The stock portion of the assignment shows why time series structure matters before running level based regressions. Unit root testing identifies whether the series are stationary or integrated, and Engle Granger testing determines whether any of the nonstationary series share a long run equilibrium. Only if that equilibrium is present does an error correction model make sense.
The no show portion shows the value of combining machine learning style partitioning with classical regression.
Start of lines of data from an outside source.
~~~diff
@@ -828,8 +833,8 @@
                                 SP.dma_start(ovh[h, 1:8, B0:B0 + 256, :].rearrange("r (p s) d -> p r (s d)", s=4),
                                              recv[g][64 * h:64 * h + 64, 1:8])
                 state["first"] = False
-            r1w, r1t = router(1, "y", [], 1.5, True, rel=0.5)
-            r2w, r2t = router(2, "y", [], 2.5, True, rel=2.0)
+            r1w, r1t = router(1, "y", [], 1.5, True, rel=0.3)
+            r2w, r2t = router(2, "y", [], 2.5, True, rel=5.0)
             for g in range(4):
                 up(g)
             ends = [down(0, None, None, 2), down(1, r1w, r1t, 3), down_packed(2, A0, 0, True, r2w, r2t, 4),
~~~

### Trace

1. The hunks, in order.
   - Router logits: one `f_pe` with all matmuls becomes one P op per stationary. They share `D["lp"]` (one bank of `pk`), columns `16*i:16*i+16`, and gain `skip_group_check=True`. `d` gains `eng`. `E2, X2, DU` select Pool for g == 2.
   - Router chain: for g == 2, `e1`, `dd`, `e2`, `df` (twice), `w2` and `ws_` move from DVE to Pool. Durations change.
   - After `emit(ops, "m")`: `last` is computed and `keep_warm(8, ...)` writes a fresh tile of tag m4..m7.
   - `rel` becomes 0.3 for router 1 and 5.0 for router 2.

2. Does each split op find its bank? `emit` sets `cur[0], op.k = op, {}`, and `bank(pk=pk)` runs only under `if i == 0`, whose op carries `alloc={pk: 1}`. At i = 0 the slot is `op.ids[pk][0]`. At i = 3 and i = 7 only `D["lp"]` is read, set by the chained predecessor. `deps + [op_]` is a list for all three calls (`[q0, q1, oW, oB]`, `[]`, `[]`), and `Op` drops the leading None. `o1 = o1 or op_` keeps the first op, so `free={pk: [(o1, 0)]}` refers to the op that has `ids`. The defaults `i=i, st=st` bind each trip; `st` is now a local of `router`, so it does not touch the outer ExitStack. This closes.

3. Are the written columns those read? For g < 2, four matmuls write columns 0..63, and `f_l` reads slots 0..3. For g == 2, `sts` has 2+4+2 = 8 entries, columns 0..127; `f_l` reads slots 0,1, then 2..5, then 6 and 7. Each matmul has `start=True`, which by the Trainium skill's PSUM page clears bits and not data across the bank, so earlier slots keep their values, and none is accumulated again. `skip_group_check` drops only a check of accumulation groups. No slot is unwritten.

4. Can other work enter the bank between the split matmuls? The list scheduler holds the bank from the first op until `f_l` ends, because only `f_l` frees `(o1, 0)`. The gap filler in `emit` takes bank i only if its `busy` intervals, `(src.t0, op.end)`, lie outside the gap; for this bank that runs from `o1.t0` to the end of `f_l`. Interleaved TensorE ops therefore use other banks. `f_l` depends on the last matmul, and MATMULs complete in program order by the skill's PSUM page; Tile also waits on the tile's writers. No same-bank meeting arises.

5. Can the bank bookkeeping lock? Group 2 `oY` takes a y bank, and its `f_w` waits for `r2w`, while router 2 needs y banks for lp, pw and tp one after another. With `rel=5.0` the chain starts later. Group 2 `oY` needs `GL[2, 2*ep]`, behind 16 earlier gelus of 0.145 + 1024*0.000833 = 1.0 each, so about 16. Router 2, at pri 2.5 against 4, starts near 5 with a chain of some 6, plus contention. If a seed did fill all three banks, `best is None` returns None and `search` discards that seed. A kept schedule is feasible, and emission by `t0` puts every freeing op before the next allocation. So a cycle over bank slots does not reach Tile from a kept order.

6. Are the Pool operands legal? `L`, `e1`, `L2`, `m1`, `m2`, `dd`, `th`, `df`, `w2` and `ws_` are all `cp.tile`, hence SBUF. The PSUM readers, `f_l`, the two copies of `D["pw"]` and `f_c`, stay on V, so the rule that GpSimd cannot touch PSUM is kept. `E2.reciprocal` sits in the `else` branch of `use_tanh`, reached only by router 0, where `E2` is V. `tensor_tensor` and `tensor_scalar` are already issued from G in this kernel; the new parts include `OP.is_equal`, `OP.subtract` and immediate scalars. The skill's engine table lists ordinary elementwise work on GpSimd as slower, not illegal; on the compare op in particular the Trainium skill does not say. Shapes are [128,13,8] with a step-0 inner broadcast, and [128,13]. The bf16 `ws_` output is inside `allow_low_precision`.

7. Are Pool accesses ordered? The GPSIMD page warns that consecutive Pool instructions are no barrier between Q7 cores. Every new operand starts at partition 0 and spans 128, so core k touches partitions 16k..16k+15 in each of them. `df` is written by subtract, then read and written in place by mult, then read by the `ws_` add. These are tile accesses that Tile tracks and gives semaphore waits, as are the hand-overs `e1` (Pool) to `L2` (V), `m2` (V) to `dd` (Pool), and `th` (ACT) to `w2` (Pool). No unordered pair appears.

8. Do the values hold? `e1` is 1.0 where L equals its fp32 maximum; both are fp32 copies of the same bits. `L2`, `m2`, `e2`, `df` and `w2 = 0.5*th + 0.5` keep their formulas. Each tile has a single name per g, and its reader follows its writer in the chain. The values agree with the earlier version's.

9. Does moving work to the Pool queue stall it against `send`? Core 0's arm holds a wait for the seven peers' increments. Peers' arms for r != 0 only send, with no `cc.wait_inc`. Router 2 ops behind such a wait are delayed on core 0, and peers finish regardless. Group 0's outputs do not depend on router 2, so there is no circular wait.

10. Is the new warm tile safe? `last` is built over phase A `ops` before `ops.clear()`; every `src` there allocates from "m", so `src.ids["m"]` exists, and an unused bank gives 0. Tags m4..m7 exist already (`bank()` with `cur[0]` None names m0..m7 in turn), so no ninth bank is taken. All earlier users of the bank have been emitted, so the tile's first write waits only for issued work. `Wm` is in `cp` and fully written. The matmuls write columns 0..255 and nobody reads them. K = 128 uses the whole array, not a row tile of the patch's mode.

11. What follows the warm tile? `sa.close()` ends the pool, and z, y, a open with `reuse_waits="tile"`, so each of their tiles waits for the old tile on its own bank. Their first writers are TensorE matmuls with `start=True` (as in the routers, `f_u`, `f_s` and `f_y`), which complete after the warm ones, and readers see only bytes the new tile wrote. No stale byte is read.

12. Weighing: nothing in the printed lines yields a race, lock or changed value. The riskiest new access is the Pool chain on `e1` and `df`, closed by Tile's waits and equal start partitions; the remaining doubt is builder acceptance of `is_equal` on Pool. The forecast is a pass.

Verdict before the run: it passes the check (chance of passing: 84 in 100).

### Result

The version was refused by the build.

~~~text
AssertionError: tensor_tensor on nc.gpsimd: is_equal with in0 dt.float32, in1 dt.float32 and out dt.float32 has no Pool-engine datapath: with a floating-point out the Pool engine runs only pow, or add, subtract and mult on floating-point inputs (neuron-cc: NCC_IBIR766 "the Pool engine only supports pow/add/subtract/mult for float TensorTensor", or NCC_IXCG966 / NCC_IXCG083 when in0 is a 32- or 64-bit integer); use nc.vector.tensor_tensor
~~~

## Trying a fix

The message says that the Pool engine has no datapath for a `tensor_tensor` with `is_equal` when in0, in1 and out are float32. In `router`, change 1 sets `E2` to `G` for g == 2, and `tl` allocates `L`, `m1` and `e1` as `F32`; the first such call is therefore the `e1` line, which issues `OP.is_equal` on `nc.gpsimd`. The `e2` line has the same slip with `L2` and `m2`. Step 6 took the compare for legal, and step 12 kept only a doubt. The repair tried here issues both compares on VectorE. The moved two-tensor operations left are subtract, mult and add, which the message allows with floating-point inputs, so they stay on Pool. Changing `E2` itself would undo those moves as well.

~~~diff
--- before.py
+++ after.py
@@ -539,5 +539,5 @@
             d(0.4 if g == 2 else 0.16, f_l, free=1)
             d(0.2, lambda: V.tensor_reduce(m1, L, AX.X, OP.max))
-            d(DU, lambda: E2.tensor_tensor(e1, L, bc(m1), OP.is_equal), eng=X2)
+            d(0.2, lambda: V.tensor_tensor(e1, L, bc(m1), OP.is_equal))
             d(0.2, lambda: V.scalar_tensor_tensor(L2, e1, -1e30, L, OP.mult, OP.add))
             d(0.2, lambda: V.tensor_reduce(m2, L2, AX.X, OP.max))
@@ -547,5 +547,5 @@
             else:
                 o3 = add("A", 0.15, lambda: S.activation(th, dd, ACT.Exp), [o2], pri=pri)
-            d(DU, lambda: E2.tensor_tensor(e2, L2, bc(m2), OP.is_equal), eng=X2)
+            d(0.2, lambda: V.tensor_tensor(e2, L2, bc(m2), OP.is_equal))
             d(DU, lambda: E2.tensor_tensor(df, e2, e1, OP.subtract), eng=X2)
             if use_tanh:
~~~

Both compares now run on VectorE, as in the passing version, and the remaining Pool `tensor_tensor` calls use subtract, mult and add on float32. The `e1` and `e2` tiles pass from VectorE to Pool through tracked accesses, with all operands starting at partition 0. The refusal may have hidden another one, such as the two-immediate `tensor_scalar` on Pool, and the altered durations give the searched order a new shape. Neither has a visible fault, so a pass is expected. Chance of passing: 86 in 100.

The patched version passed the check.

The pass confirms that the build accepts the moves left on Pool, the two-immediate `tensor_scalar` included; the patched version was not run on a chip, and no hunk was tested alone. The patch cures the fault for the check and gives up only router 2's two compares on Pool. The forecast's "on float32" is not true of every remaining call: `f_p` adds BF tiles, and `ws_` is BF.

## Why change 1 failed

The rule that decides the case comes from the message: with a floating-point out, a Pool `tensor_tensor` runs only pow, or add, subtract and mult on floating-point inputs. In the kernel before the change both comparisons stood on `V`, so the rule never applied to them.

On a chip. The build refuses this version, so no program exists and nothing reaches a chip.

The tree provides an intuitive picture of how the predictors split the data, while the regression model provides coefficient based estimates, multicollinearity checks, and heteroskedasticity robust inference. Together, the two approaches provide a fuller explanation of football no show behavior.